# Requirement
Lines before the one containing "L0_ffn_w1: float32 [4, 384, 768]" are left out; copy that line and every later line through the end of the data exactly.

# Record set
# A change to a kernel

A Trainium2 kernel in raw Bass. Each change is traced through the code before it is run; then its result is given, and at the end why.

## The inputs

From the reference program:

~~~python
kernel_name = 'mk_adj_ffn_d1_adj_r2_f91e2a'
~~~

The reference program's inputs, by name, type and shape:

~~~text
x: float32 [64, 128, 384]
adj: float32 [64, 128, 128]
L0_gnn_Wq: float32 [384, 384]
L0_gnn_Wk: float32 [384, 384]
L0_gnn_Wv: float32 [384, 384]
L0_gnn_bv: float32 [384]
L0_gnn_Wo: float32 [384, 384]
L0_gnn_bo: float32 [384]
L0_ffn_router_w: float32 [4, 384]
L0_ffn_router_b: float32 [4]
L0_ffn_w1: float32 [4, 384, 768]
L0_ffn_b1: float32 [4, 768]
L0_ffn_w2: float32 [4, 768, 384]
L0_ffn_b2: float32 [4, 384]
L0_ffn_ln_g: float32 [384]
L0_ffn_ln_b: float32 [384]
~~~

# Solution to the problem
L0_ffn_w1: float32 [4, 384, 768]
L0_ffn_b1: float32 [4, 768]
L0_ffn_w2: float32 [4, 768, 384]
L0_ffn_b2: float32 [4, 384]
L0_ffn_ln_g: float32 [384]
L0_ffn_ln_b: float32 [384]
~~~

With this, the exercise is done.